Вот, к сожалению, я не знаю, какую информацию уже удалось собрать. Собирает ведь ее украинская сторона. Мы вернулись (в Россию) 9 ноября, в этих числах в Украине было возбуждено уголовное дело (в рамках которого эти доказательства должны быть собраны), но что они успели сделать за неделю, я не знаю.
А разве у вас нет коммуникации с украинской стороной, с кем общаетесь, каков механизм обмена информацией?
Коммуникация устроена в соответствии с Конвенцией о правовой помощи. Соответственно, российская сторона должна обратиться за правовой помощью, а украинская сторона эту помощь оказать. Российская сторона в лице следствия обратилась к украинской еще в июле 2015 года, но украинская сторона тогда ничего не собрала и дело в отношении Николая было закрыто. Вот и все. И вот сейчас фактически нужно собрать доказательства (непричастности Клыха и Карпюка к инкриминируемым им в РФ преступлениям), передать их в Генпрокуратуру Украины для того, чтобы она передала эти материалы в Генпрокуратуру РФ. А мы уже здесь подаем ходатайства, чтобы суд собрал эти предоставленные доказательства.

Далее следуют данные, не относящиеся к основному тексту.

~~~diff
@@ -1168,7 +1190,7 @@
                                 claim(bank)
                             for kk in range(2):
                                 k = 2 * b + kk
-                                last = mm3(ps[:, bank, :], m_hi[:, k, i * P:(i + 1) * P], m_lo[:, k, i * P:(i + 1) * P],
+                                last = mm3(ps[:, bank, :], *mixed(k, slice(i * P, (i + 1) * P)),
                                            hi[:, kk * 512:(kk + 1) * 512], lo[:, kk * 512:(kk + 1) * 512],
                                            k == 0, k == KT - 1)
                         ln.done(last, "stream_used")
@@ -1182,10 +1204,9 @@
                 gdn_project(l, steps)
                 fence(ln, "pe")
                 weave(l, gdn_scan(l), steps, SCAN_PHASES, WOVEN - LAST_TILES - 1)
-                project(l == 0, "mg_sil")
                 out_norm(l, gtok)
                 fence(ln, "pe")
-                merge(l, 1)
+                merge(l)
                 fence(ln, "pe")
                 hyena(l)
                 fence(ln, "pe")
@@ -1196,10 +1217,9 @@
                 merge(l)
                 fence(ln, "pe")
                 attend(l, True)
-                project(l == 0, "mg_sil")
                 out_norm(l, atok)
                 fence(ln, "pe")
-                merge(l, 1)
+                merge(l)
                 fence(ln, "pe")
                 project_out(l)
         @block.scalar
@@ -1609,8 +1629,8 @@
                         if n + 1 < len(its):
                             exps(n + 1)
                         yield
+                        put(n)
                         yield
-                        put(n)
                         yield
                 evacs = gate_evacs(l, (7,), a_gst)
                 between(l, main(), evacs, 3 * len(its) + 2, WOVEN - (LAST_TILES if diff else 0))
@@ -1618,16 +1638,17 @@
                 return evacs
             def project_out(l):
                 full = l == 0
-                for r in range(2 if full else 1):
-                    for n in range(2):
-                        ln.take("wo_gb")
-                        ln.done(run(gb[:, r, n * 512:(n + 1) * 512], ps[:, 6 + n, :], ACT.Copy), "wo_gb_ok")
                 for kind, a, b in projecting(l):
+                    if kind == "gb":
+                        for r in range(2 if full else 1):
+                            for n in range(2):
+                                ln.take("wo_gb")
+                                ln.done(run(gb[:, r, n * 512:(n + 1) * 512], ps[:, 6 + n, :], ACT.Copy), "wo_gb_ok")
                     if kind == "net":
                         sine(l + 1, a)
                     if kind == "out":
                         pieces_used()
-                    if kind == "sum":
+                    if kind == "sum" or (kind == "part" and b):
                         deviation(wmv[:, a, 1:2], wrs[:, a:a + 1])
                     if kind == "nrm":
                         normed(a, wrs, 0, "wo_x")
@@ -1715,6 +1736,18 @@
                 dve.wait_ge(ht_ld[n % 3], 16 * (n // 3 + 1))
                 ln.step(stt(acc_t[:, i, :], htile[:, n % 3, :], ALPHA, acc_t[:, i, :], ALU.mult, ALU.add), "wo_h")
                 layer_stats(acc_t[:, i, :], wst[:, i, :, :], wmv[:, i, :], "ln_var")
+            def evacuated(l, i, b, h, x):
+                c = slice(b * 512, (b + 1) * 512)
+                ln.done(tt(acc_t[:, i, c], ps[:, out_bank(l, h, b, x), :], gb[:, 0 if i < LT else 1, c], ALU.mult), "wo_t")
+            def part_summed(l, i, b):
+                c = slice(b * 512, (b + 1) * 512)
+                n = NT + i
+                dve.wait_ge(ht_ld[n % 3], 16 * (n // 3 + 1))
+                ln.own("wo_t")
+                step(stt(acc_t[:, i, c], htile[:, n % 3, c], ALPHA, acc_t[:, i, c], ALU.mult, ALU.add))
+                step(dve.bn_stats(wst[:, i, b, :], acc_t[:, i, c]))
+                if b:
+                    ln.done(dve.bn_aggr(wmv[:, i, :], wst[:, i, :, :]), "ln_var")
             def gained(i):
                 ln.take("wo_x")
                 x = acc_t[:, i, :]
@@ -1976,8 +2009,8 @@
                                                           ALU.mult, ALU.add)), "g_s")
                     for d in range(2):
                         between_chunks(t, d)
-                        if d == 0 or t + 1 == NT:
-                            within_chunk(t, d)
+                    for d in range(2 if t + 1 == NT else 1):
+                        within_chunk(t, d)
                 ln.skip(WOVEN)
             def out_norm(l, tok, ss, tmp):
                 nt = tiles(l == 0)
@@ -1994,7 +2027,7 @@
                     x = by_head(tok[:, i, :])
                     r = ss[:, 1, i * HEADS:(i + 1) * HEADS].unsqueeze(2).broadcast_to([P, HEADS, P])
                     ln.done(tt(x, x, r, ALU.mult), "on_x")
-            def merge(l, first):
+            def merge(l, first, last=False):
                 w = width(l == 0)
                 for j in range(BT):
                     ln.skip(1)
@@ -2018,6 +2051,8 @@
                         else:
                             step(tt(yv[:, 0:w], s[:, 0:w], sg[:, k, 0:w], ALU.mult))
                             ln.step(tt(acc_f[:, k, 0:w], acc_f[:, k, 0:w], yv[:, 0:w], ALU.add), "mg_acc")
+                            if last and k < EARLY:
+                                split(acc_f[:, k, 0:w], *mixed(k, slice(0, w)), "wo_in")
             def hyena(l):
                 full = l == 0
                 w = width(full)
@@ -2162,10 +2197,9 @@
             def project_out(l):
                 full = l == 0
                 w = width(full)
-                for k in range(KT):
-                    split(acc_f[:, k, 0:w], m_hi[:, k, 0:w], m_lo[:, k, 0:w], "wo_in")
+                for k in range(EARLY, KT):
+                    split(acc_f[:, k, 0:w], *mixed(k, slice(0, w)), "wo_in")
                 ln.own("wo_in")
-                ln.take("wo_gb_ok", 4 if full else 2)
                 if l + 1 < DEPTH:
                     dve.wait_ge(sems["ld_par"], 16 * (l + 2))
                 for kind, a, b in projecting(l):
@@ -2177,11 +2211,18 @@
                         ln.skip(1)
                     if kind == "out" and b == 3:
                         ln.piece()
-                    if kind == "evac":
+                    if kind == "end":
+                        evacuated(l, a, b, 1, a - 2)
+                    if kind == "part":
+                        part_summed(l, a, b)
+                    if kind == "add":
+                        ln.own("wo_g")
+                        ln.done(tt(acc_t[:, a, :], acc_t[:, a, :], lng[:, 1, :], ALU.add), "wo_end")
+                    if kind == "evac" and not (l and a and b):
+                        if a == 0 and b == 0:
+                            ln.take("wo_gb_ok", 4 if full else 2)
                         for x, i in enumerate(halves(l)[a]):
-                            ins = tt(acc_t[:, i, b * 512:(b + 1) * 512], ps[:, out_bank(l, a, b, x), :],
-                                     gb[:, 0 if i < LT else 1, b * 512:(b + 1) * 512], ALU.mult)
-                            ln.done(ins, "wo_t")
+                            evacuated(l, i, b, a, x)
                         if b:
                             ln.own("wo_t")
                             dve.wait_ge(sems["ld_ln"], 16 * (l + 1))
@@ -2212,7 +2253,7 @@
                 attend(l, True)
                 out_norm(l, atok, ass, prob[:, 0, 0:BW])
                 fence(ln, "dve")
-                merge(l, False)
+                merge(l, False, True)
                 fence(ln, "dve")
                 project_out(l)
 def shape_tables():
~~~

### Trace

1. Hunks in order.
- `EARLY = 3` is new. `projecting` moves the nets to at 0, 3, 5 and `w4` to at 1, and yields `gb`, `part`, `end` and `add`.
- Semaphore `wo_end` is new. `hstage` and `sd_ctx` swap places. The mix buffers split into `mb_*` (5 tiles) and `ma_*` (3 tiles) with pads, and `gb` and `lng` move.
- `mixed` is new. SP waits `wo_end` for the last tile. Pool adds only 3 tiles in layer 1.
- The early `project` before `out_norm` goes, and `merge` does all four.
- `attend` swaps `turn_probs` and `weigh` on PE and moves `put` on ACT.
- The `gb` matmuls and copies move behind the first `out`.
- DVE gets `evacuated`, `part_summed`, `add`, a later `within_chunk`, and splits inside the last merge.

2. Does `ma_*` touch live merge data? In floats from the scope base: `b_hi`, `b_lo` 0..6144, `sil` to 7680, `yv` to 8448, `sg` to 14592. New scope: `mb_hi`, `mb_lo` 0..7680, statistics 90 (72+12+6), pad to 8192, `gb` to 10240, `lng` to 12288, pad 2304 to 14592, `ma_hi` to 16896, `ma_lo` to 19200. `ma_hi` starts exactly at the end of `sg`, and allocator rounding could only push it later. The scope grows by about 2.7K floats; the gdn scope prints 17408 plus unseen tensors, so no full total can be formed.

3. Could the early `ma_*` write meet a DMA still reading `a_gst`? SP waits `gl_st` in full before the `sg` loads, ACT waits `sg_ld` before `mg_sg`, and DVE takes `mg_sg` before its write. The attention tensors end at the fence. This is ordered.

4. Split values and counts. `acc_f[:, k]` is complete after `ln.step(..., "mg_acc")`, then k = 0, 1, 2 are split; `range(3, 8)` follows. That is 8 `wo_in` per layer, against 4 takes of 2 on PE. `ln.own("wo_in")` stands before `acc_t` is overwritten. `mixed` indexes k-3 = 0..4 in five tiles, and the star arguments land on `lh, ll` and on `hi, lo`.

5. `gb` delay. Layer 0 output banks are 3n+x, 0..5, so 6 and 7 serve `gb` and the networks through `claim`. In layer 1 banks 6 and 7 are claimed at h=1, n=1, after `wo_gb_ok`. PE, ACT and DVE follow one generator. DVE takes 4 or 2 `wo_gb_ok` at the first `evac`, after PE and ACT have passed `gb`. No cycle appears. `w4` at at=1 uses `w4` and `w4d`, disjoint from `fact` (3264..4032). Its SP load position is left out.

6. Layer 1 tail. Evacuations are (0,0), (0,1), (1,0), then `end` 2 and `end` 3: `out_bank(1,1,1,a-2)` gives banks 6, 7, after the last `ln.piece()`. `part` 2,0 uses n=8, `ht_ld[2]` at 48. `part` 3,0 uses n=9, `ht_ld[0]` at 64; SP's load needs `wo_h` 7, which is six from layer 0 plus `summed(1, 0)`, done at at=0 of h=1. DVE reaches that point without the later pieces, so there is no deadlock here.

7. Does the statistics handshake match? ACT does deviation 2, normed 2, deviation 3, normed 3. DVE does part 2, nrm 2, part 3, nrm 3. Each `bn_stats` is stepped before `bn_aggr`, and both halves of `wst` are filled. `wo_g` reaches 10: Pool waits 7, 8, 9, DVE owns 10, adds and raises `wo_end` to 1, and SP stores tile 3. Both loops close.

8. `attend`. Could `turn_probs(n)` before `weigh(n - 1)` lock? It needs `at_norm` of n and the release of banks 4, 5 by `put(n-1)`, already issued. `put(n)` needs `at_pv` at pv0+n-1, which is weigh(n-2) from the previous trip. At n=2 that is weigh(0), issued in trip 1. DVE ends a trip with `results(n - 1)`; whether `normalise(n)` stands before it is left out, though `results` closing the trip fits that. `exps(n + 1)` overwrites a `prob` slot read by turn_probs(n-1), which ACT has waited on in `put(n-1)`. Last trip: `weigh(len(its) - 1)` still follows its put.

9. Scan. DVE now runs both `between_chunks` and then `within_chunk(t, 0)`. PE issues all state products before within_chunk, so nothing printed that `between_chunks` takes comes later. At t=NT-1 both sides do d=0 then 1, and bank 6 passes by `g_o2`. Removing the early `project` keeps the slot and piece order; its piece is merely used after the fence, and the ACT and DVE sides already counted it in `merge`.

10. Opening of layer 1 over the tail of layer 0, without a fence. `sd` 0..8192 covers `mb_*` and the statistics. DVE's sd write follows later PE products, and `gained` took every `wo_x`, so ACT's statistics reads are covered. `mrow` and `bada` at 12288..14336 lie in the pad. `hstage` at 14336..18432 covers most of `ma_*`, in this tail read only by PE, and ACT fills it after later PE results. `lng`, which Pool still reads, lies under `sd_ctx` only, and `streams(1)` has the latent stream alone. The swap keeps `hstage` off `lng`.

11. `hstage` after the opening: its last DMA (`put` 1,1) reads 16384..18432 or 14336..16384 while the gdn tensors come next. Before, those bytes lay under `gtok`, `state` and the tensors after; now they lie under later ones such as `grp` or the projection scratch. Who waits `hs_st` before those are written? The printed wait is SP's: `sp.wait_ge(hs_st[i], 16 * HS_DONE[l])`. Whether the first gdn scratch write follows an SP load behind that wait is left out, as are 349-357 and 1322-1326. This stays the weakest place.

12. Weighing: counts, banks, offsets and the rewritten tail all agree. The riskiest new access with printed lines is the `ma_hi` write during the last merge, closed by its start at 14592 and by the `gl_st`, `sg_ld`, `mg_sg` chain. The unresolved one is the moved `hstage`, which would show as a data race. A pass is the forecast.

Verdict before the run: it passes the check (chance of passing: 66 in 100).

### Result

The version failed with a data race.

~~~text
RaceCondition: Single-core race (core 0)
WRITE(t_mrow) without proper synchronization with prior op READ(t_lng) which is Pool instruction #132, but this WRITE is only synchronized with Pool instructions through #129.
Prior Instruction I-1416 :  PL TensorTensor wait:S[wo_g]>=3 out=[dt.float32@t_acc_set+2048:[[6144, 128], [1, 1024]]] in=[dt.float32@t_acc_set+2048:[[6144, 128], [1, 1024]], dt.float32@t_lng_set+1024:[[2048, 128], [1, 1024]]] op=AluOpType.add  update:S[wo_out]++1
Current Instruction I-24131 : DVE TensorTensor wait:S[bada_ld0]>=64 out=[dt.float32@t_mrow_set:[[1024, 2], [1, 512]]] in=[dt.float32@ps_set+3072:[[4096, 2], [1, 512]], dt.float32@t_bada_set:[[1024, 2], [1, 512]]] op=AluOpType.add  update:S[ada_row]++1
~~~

Почему Генпрокуратура Украины не предоставляет материалы коллегам в Россию?
У меня такое ощущение, что они (Генпрокуратура Украины) вообще ничего не делали до 9 ноября, вообще ничего. Нет ответа на вопрос почему. 7 ноября мы встречались с ними всеми, я имею в виду представителей Генпрокуратуры, МИДа, СБУ и МВД. Я им всем сказала о том, что люди, которые сидят в городе Грозный, искренне не понимают, почему до сих пор не собраны доказательства их невиновности. Ведь эти доказательства есть, что эти люди никогда в Чечне не были. Честно говоря, они мне тоже ничего внятного не ответили.
Что может служить такими доказательствами?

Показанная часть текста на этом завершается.